[[ The data open ]]
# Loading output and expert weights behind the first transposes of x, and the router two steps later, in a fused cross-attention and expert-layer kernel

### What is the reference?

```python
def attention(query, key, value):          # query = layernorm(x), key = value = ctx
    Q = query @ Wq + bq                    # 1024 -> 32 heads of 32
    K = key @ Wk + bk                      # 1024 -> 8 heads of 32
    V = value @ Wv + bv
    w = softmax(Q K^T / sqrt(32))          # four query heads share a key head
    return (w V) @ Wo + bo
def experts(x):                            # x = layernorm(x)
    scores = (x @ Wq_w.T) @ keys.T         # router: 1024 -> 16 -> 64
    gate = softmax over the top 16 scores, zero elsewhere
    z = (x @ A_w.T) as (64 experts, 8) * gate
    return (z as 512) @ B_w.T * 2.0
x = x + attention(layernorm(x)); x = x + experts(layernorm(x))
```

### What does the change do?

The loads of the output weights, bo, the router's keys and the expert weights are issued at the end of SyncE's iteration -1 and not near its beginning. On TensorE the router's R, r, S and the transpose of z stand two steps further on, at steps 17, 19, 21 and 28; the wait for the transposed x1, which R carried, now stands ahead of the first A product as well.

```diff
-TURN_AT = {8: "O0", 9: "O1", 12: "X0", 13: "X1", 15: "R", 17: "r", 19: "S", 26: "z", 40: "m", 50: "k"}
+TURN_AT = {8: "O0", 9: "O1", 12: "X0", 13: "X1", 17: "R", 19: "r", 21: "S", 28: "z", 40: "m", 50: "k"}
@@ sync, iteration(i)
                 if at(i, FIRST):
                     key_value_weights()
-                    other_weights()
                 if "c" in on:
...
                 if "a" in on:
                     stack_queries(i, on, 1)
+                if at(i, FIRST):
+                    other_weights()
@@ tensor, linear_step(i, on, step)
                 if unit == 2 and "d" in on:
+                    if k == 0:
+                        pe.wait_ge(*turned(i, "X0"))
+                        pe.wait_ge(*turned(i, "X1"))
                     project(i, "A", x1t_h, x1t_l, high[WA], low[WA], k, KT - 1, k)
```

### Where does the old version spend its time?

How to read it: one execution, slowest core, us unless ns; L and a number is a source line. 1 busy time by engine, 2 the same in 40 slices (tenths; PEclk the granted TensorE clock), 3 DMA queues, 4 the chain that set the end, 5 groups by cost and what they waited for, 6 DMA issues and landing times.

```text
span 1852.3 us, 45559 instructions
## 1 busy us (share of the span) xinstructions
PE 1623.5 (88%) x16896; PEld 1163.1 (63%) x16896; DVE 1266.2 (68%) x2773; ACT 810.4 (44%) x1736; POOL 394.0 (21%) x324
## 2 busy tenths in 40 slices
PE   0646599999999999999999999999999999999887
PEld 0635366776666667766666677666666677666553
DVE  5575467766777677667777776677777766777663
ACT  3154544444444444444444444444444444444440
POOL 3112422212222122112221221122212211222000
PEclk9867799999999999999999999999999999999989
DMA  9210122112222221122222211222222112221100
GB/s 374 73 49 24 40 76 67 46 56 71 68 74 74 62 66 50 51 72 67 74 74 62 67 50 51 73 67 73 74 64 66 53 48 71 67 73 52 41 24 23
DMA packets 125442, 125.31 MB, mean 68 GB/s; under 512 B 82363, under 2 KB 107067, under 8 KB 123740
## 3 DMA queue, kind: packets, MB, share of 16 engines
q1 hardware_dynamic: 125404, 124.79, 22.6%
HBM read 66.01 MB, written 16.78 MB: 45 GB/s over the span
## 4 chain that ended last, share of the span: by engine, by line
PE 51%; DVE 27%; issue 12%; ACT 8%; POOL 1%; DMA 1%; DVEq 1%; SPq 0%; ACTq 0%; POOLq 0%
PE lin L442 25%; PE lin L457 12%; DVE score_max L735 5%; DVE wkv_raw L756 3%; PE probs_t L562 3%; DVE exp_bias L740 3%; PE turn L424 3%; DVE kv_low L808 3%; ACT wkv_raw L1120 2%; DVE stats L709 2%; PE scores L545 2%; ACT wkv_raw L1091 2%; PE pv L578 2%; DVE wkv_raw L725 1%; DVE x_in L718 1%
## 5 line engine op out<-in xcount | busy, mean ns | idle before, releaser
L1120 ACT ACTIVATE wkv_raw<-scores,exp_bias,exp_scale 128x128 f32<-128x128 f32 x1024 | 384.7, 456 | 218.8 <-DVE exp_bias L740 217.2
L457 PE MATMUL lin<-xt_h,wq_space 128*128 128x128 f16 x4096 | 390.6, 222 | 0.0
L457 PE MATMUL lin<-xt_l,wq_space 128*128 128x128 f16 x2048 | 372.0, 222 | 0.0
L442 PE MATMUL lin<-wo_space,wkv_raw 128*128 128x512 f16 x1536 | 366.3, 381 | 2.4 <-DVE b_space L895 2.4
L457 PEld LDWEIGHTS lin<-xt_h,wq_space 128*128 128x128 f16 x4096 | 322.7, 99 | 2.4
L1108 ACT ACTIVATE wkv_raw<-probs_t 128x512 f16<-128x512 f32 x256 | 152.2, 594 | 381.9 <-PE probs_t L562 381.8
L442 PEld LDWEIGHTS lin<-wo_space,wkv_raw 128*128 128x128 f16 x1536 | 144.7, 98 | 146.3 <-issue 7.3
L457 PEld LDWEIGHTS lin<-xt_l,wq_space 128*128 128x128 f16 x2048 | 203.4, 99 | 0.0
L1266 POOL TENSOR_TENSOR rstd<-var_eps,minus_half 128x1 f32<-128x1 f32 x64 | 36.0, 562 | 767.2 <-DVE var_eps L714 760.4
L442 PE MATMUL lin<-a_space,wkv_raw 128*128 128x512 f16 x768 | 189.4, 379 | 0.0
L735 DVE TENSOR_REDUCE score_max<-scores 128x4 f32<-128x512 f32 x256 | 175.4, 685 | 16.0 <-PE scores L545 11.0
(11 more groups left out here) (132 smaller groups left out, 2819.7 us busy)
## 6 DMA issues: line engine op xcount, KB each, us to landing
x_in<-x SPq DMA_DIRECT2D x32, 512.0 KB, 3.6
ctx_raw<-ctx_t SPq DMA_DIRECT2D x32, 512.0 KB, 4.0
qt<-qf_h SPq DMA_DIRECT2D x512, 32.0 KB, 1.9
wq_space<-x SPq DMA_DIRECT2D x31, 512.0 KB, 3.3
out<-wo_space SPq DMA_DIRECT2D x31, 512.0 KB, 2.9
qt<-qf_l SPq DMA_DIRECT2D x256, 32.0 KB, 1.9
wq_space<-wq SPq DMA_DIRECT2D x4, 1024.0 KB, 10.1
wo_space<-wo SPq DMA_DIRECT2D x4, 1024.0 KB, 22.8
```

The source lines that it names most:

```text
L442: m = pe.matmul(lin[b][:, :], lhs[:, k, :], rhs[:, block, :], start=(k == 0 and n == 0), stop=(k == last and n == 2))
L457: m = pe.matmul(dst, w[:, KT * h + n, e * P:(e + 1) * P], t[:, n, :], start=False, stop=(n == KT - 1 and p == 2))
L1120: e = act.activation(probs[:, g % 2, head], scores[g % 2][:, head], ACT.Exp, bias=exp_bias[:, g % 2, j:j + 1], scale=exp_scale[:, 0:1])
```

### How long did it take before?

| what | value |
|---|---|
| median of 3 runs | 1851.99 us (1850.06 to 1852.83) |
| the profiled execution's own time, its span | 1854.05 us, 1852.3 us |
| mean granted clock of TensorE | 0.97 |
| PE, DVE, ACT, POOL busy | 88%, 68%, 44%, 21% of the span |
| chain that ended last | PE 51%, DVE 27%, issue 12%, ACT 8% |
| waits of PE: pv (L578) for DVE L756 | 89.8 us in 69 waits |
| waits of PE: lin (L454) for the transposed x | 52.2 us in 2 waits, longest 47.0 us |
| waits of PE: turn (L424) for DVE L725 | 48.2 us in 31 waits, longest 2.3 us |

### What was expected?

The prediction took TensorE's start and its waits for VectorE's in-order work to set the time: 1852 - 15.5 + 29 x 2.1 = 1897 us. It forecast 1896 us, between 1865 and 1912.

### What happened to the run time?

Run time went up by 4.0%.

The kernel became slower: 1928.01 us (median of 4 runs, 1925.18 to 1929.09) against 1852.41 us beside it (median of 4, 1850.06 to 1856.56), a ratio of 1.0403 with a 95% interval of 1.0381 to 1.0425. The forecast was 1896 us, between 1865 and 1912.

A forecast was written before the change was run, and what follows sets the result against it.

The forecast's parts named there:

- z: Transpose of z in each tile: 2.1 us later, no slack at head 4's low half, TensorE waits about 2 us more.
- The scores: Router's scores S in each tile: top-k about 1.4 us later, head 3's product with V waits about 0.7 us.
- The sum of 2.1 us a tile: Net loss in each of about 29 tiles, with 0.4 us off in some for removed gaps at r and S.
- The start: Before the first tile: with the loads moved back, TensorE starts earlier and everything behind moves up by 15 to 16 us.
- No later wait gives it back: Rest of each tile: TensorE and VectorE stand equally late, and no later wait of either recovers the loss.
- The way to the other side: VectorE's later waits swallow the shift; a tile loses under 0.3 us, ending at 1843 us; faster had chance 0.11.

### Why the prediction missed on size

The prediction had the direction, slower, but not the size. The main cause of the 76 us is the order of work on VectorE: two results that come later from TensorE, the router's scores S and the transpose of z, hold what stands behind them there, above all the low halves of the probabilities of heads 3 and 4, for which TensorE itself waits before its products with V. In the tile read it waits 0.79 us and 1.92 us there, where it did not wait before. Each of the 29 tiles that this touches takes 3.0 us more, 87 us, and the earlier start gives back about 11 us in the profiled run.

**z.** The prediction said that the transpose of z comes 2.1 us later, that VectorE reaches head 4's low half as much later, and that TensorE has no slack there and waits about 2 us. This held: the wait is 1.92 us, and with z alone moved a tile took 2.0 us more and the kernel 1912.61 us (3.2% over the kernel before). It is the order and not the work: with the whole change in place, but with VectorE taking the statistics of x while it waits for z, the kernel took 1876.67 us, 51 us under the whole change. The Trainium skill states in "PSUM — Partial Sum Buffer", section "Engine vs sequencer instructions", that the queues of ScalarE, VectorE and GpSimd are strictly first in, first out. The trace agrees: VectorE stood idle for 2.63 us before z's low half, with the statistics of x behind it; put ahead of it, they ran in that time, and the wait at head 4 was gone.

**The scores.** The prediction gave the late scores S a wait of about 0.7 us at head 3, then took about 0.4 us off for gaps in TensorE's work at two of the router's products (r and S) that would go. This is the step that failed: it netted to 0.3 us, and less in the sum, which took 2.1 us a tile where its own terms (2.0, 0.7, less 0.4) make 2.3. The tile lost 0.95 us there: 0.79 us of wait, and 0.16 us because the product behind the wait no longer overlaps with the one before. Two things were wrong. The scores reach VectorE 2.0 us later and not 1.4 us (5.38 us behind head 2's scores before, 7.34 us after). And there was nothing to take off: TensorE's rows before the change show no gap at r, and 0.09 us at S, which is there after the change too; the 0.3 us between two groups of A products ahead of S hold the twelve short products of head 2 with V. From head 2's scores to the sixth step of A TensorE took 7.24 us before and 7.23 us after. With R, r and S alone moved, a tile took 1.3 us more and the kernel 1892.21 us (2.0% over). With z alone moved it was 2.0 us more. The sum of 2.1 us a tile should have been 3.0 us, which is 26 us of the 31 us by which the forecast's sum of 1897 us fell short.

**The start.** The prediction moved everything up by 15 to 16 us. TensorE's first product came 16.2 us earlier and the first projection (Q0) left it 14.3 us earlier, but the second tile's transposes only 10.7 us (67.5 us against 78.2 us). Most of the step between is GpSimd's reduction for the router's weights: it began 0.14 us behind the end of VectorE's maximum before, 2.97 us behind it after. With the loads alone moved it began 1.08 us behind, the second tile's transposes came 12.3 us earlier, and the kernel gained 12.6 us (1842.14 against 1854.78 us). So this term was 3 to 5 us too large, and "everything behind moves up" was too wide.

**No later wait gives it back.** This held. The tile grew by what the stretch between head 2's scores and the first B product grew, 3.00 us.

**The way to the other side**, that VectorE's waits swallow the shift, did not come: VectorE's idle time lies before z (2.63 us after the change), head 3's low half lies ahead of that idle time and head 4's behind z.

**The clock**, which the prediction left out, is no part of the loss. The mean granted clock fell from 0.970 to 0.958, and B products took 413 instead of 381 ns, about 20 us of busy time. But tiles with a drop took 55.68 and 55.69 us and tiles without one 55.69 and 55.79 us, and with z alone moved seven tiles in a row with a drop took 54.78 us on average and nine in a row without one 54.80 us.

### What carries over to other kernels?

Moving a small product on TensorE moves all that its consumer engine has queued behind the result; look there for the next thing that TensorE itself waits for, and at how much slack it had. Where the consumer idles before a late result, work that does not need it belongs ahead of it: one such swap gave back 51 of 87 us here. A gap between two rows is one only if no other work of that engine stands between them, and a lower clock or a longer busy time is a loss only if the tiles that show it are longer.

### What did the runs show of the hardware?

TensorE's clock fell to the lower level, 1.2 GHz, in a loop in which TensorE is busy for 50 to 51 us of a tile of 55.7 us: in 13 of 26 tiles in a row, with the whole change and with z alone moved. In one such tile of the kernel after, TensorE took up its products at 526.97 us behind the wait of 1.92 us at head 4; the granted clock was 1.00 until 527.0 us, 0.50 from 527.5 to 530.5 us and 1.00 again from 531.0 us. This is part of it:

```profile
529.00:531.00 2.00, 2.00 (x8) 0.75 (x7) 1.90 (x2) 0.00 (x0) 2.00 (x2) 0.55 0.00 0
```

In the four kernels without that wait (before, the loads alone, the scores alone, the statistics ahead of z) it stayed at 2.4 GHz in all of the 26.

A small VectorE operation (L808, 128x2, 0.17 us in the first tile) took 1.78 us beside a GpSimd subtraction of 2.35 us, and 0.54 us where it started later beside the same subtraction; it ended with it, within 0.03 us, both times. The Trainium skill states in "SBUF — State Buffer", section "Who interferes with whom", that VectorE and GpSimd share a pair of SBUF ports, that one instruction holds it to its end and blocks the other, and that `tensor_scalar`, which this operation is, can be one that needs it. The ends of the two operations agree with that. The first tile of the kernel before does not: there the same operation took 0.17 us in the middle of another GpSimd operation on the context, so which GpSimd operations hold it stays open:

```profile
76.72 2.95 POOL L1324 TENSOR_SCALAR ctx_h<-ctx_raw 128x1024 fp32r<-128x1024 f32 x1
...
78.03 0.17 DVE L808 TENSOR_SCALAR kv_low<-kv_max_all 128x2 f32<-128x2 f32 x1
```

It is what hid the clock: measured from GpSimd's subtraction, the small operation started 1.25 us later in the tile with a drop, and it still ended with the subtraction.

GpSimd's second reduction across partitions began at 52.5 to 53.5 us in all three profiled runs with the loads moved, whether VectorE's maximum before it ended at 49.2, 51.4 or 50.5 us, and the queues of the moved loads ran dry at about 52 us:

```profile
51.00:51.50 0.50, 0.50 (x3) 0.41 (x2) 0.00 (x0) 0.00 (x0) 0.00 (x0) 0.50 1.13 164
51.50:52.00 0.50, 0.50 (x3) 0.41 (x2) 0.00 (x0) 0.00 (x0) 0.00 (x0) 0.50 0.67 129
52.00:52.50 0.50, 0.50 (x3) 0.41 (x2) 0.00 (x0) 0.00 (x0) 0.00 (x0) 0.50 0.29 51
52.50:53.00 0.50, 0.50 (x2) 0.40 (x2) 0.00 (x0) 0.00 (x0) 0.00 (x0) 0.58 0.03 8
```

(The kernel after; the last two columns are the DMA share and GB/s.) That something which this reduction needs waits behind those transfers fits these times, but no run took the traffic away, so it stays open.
[[ The data closed ]]
- [Assigned task]
On how many lines of the listing does the string "attention" occur? Give the number by itself.

- [Answer box]
3